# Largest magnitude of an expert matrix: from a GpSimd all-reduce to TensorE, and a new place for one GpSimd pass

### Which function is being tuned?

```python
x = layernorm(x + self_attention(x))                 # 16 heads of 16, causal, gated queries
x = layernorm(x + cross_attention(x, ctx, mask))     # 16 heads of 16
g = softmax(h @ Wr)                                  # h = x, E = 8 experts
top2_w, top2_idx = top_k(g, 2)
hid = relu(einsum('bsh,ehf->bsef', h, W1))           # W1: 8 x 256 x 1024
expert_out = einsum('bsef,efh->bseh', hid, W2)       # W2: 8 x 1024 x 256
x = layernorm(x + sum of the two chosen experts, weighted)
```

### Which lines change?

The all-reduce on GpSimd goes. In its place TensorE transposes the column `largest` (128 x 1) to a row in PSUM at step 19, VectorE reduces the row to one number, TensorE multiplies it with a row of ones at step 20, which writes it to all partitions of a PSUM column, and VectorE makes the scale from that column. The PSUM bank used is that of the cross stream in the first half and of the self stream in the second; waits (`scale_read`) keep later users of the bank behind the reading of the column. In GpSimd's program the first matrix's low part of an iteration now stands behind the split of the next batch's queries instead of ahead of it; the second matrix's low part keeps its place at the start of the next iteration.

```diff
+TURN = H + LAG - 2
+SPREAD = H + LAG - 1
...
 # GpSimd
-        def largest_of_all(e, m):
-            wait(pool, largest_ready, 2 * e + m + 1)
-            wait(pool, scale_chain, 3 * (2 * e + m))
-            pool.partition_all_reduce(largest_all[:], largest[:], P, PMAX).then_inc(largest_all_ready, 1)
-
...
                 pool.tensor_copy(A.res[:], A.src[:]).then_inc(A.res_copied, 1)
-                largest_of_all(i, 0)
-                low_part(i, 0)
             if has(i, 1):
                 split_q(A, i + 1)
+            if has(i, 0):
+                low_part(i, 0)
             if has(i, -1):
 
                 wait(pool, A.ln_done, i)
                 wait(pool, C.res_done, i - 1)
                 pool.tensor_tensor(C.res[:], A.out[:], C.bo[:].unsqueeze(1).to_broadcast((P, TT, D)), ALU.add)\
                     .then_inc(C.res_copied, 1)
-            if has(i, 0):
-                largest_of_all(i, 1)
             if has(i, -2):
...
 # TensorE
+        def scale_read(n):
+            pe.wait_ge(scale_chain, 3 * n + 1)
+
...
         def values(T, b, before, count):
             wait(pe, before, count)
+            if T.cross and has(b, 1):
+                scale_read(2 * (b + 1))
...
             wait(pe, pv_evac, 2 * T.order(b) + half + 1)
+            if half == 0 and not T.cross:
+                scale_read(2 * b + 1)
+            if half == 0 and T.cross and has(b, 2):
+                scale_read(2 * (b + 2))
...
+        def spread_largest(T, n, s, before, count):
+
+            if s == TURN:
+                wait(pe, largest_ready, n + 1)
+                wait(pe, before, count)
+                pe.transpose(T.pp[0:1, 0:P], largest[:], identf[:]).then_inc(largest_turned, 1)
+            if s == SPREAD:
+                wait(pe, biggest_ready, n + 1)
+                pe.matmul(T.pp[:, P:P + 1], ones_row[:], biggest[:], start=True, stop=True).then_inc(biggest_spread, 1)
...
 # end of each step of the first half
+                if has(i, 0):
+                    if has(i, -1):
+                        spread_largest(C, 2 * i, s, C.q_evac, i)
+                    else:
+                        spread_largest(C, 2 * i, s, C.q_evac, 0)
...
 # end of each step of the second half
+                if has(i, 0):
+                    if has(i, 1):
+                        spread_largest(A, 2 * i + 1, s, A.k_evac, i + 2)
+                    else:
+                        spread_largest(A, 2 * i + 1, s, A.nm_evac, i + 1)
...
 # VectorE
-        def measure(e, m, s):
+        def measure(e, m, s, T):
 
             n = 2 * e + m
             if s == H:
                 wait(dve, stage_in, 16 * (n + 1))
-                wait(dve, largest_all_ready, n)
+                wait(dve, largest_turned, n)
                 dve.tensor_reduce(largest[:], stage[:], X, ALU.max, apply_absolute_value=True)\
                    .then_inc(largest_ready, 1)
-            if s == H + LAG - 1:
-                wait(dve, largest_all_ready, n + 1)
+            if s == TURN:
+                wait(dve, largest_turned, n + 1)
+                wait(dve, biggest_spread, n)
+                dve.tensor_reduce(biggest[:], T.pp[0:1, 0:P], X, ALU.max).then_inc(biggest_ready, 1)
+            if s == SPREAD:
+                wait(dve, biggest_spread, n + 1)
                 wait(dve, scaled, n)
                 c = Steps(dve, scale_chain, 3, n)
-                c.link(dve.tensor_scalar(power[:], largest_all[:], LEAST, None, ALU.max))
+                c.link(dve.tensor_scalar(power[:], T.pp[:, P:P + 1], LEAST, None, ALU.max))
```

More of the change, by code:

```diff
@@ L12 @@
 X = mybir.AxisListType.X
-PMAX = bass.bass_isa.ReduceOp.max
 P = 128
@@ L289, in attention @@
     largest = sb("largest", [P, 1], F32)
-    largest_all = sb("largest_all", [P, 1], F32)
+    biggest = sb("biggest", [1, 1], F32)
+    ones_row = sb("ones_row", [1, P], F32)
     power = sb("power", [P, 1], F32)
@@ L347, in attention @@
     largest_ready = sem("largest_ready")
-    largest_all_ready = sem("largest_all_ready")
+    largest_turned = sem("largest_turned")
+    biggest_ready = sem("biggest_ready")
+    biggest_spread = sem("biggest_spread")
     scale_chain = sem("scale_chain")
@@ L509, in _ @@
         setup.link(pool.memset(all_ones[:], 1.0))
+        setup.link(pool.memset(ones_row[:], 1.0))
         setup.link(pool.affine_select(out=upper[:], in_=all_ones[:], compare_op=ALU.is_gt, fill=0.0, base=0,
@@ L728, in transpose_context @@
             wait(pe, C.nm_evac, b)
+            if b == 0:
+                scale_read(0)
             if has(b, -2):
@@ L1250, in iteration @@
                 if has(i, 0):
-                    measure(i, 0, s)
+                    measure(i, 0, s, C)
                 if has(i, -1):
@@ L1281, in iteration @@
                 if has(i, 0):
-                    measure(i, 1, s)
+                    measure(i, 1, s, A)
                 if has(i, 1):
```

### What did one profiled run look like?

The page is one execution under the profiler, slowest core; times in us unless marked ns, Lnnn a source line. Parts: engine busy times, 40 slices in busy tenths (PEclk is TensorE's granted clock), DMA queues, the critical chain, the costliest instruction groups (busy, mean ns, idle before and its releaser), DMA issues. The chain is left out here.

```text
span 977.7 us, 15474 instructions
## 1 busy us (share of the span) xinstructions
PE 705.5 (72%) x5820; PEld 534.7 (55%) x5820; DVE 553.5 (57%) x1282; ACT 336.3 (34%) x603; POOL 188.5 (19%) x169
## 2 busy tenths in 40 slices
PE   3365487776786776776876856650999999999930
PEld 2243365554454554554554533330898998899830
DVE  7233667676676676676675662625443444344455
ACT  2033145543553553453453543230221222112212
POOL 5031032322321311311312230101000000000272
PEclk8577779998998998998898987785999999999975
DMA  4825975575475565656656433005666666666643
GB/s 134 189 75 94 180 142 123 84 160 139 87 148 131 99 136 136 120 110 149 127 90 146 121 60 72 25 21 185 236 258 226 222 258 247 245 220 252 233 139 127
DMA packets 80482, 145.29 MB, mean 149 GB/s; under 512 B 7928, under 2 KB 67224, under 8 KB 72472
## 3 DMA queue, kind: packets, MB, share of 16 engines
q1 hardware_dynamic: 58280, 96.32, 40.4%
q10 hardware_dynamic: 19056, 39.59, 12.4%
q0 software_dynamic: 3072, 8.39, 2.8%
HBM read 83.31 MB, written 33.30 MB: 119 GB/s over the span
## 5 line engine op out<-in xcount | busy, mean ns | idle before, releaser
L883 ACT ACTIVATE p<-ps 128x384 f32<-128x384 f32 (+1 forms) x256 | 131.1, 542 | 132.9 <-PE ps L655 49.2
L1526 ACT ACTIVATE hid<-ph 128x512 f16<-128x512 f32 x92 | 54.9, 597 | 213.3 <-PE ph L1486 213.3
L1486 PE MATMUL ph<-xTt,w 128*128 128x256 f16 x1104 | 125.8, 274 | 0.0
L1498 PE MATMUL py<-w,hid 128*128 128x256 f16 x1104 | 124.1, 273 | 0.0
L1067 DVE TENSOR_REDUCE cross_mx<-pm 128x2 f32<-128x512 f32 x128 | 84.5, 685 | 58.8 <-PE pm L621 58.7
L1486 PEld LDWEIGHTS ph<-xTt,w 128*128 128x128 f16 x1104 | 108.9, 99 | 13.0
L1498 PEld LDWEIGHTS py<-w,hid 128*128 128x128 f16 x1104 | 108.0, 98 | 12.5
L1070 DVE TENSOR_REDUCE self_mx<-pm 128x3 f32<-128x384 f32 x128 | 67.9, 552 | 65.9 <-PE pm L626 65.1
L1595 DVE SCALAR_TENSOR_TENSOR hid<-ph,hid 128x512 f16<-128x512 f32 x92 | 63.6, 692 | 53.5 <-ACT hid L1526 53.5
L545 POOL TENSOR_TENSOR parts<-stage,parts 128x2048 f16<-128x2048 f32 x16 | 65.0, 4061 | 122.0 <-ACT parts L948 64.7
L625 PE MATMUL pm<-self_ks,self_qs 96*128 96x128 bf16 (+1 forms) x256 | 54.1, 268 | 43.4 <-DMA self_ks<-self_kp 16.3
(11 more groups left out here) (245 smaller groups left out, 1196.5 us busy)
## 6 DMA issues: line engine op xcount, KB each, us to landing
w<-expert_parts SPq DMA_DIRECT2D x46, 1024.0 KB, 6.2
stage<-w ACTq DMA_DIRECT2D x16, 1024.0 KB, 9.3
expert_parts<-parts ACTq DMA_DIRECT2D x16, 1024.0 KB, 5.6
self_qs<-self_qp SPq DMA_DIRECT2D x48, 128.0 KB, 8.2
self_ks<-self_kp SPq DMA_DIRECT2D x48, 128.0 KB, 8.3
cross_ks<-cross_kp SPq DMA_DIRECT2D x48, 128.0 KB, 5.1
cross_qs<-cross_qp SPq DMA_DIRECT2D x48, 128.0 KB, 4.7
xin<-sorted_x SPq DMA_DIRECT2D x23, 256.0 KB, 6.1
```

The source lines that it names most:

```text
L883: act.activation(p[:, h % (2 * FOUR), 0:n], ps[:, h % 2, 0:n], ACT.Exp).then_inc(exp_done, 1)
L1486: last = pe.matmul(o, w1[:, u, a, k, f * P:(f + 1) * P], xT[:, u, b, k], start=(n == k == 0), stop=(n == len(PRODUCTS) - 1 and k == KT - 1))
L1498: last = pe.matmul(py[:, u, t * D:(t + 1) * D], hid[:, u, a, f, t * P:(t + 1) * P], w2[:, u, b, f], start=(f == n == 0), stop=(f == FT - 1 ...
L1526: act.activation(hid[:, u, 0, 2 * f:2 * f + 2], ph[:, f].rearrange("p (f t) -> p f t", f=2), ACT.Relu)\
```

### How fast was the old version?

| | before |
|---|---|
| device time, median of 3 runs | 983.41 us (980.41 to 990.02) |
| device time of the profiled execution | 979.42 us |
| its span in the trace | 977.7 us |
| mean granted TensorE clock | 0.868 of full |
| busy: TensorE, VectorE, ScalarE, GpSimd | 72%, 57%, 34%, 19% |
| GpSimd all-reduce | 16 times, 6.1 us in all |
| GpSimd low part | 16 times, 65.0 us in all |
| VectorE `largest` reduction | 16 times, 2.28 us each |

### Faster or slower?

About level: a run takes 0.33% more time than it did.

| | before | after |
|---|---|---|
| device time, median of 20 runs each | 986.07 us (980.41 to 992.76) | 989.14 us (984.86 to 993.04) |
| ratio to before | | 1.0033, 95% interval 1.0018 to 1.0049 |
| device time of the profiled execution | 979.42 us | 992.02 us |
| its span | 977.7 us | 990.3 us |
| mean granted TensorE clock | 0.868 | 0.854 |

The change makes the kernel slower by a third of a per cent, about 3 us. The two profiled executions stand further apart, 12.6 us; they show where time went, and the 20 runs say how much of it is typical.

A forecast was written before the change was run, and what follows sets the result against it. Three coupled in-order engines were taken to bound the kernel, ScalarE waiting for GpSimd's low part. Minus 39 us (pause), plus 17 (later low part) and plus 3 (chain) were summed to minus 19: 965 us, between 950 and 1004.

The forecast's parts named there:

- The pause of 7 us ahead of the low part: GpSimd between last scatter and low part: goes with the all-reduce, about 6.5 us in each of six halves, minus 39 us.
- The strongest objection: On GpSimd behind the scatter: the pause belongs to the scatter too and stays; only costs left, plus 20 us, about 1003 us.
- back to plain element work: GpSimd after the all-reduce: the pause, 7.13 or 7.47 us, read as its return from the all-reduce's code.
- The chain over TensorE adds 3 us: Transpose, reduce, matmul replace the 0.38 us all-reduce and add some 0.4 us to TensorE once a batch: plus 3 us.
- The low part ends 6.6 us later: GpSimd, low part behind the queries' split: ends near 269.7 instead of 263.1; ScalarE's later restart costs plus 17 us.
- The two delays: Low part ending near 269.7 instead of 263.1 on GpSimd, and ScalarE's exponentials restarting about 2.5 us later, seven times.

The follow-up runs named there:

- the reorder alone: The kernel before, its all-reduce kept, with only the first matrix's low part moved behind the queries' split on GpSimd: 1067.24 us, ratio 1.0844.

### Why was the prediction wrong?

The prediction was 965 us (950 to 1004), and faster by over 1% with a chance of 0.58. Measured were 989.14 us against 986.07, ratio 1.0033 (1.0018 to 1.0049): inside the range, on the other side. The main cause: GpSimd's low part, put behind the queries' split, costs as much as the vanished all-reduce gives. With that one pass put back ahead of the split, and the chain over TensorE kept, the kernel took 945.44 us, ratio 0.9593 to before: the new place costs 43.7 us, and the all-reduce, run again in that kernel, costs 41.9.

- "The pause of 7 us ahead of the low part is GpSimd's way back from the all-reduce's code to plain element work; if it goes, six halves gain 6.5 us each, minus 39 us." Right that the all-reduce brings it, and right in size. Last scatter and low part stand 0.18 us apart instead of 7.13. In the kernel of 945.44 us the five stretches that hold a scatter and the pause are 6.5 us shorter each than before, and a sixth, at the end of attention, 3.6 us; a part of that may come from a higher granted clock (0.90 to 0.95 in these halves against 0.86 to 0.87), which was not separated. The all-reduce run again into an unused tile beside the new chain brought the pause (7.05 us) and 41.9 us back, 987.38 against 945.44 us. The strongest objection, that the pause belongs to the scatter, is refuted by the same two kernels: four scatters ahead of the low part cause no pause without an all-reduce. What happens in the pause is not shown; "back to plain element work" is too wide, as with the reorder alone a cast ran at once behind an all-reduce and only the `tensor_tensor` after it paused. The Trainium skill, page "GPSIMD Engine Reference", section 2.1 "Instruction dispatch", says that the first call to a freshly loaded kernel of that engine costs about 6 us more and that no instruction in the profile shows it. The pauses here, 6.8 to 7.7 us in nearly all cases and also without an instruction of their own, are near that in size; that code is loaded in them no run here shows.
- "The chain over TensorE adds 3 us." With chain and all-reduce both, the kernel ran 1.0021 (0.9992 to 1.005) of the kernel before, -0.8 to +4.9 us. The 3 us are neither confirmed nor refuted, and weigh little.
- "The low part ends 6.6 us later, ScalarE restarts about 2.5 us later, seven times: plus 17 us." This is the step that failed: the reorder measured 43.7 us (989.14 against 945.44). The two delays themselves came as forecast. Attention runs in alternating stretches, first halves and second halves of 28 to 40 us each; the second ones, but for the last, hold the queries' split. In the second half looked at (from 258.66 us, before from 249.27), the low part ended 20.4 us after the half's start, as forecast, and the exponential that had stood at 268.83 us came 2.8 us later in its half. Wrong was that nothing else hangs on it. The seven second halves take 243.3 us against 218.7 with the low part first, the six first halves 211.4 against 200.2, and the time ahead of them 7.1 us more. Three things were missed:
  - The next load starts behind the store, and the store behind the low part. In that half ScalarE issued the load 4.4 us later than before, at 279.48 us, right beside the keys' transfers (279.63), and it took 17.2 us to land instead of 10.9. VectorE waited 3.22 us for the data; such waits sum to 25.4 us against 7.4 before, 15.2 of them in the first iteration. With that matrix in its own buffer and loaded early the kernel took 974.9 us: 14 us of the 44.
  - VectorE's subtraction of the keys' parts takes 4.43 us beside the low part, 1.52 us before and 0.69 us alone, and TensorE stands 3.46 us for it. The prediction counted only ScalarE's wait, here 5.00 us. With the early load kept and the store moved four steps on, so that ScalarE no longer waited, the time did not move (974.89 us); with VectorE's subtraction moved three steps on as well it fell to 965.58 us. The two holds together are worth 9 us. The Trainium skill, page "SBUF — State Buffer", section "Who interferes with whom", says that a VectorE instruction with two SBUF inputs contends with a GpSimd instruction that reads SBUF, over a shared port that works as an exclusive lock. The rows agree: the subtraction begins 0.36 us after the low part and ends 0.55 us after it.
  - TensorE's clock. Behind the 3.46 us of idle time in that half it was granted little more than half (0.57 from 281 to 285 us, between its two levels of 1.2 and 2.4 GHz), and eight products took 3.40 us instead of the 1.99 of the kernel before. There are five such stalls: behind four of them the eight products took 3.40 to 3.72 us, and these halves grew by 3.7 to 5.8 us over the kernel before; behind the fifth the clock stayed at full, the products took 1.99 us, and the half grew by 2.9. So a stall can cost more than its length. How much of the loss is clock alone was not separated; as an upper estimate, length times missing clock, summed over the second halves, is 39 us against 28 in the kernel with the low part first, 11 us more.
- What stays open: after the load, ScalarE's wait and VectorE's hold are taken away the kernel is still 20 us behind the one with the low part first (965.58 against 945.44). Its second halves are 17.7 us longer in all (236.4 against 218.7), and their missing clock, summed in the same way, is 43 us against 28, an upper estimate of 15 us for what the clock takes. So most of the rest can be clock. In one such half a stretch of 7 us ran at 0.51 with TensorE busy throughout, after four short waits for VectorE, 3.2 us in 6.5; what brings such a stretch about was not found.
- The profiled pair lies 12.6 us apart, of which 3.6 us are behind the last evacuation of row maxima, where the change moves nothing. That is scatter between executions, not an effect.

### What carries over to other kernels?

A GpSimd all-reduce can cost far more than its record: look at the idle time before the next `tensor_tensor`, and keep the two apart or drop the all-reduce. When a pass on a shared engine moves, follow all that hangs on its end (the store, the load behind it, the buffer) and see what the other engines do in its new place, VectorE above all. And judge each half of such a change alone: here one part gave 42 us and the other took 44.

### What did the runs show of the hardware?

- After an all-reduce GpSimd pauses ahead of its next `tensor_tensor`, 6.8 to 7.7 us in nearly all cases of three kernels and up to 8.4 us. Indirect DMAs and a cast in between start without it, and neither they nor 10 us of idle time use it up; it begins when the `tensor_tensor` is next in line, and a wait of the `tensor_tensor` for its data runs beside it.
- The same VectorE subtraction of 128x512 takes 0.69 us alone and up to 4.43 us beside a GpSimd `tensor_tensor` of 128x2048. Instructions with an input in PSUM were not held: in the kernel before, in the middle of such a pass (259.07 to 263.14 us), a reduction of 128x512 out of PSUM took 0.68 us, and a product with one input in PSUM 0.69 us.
• • • •
■ What you are asked to do
Above are the entries; repeat their lines exactly, from the first through the one that contains "### Which lines change?".

■ Result
# Largest magnitude of an expert matrix: from a GpSimd all-reduce to TensorE, and a new place for one GpSimd pass

### Which function is being tuned?

```python
x = layernorm(x + self_attention(x))                 # 16 heads of 16, causal, gated queries
x = layernorm(x + cross_attention(x, ctx, mask))     # 16 heads of 16
g = softmax(h @ Wr)                                  # h = x, E = 8 experts
top2_w, top2_idx = top_k(g, 2)
hid = relu(einsum('bsh,ehf->bsef', h, W1))           # W1: 8 x 256 x 1024
expert_out = einsum('bsef,efh->bseh', hid, W2)       # W2: 8 x 1024 x 256
x = layernorm(x + sum of the two chosen experts, weighted)
```

### Which lines change?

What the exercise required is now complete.